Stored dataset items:
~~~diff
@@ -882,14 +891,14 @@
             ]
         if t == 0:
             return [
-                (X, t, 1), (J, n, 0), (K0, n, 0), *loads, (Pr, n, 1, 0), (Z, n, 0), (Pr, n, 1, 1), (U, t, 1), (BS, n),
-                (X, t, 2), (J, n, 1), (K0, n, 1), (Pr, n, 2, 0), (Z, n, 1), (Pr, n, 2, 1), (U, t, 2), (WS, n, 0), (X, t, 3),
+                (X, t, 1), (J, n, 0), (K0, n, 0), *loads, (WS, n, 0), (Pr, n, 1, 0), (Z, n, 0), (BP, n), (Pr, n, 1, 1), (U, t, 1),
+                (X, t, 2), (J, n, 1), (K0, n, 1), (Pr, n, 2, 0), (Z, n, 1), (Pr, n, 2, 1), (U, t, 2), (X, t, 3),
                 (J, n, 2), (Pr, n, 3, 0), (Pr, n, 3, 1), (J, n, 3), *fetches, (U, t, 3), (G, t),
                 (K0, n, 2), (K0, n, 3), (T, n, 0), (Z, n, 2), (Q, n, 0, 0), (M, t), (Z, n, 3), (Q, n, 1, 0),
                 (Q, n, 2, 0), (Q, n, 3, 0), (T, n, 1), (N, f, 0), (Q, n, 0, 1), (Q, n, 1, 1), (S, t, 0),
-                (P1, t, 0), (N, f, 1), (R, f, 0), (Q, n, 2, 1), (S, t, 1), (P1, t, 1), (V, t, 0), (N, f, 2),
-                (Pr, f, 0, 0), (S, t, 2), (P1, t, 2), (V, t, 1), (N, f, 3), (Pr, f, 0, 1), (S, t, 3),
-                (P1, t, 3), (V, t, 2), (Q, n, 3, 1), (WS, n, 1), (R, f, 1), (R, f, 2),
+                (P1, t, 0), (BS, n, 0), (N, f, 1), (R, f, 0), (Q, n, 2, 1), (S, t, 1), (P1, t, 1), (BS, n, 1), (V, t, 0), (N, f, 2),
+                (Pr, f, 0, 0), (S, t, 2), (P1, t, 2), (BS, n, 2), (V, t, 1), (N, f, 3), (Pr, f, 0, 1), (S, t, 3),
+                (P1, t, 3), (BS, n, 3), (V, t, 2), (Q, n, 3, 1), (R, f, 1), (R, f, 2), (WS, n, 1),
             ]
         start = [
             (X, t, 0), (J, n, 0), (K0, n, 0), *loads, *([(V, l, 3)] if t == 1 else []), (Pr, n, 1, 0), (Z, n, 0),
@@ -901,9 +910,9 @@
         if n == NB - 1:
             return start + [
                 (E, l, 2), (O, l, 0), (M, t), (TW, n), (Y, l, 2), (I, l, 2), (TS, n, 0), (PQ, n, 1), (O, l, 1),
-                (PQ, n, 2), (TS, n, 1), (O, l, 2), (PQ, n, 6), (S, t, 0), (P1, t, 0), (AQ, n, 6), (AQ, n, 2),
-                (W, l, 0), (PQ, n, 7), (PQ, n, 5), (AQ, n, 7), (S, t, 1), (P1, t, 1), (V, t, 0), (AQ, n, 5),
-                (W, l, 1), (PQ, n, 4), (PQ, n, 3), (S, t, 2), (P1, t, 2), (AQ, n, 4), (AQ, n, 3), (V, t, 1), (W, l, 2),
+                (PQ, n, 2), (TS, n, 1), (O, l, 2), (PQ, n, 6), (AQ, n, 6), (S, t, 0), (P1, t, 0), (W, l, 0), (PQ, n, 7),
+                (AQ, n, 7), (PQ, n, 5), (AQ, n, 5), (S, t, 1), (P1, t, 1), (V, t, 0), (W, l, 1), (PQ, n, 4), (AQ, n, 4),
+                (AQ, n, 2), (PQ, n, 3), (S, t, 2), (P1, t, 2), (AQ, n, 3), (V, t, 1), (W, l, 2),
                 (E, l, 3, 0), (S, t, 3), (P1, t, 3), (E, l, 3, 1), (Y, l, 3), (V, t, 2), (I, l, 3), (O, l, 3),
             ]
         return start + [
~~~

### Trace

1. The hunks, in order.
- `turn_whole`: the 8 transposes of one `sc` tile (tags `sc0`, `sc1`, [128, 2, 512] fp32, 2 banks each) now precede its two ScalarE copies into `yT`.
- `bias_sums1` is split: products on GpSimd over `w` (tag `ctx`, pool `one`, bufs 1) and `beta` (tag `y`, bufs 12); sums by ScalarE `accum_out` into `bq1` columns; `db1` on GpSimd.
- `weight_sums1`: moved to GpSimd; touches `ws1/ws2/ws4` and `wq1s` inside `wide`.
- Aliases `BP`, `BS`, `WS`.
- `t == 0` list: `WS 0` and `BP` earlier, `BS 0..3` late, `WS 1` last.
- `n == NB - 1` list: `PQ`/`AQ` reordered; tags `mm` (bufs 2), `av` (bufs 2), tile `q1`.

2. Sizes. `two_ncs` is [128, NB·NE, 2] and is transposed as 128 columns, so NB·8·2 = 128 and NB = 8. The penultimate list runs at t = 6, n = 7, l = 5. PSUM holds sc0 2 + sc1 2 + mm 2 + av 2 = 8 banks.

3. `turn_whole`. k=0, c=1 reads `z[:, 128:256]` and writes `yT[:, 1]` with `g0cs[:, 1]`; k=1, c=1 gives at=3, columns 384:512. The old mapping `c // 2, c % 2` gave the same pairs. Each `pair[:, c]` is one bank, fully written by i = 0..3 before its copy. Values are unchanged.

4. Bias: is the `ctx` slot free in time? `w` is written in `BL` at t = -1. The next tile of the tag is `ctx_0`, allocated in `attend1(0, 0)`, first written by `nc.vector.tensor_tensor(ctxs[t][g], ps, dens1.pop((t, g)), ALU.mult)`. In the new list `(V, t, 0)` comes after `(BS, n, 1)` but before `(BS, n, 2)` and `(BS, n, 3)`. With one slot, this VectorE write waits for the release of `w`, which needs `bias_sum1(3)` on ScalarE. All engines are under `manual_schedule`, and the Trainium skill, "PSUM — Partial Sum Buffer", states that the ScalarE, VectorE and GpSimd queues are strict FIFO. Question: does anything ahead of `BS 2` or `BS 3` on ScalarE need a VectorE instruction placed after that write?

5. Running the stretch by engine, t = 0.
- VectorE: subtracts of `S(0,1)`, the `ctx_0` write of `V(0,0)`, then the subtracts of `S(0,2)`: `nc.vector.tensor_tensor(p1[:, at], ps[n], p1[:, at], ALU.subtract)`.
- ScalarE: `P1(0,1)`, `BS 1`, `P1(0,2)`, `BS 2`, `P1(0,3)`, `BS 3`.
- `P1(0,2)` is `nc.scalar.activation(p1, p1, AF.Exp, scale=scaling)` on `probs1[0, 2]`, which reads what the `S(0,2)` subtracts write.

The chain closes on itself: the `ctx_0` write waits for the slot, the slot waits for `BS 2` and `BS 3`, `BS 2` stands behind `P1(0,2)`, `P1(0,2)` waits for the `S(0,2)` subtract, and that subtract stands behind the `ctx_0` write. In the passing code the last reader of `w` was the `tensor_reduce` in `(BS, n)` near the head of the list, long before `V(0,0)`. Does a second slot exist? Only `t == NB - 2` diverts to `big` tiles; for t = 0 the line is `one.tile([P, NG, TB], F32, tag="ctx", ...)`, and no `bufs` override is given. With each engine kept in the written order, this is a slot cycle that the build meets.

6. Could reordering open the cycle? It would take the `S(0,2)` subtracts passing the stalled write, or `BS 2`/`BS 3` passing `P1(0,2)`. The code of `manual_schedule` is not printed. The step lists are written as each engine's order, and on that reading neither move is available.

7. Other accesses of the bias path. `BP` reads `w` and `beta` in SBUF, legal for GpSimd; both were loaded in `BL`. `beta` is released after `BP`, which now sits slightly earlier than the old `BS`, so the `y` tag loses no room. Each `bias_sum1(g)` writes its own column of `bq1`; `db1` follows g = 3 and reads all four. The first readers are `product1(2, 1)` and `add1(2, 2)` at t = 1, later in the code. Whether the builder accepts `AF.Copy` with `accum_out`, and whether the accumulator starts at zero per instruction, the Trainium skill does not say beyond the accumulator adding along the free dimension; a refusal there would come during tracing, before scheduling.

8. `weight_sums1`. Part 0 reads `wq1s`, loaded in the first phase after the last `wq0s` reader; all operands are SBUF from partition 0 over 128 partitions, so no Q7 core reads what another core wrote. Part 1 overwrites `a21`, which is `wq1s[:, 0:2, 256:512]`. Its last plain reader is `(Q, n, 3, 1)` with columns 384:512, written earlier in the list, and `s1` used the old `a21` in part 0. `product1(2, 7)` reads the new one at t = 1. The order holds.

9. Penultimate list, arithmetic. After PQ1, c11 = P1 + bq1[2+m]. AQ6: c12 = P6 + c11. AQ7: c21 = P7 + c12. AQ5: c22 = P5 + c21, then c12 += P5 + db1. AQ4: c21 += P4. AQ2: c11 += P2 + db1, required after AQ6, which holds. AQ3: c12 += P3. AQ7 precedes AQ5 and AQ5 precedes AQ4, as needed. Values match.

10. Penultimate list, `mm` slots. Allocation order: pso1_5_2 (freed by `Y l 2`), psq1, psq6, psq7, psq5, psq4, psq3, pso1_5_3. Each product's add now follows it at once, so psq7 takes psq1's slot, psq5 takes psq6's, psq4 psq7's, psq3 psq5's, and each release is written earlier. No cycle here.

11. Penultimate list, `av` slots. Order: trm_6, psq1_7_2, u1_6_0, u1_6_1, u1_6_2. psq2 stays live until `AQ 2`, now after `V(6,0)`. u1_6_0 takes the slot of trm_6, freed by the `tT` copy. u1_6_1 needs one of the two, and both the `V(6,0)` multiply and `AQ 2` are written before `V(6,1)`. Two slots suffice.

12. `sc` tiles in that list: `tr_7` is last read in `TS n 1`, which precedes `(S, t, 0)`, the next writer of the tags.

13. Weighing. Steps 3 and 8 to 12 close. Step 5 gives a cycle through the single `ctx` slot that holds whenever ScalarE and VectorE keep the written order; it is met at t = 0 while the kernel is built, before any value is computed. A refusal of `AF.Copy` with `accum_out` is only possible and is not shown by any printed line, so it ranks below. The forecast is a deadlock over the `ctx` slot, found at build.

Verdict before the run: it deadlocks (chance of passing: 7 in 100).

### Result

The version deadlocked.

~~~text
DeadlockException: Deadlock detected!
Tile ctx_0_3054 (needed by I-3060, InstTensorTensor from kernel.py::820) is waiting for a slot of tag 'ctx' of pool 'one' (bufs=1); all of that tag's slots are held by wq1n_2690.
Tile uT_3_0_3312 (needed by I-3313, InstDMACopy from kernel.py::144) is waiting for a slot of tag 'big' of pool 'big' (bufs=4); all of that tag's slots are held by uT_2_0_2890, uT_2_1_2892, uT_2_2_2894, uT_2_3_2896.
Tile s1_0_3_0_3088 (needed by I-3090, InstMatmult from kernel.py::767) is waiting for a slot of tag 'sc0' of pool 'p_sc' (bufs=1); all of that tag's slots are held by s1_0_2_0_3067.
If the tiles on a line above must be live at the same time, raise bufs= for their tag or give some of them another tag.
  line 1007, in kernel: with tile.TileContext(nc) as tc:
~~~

Exercise description >>
Give only the lines from the one holding "is split: products" through the one holding "Values are unchanged.", each restated exactly as it appears above.

Answer below >>
- `bias_sums1` is split: products on GpSimd over `w` (tag `ctx`, pool `one`, bufs 1) and `beta` (tag `y`, bufs 12); sums by ScalarE `accum_out` into `bq1` columns; `db1` on GpSimd.
- `weight_sums1`: moved to GpSimd; touches `ws1/ws2/ws4` and `wq1s` inside `wide`.
- Aliases `BP`, `BS`, `WS`.
- `t == 0` list: `WS 0` and `BP` earlier, `BS 0..3` late, `WS 1` last.
- `n == NB - 1` list: `PQ`/`AQ` reordered; tags `mm` (bufs 2), `av` (bufs 2), tile `q1`.

2. Sizes. `two_ncs` is [128, NB·NE, 2] and is transposed as 128 columns, so NB·8·2 = 128 and NB = 8. The penultimate list runs at t = 6, n = 7, l = 5. PSUM holds sc0 2 + sc1 2 + mm 2 + av 2 = 8 banks.

3. `turn_whole`. k=0, c=1 reads `z[:, 128:256]` and writes `yT[:, 1]` with `g0cs[:, 1]`; k=1, c=1 gives at=3, columns 384:512. The old mapping `c // 2, c % 2` gave the same pairs. Each `pair[:, c]` is one bank, fully written by i = 0..3 before its copy. Values are unchanged.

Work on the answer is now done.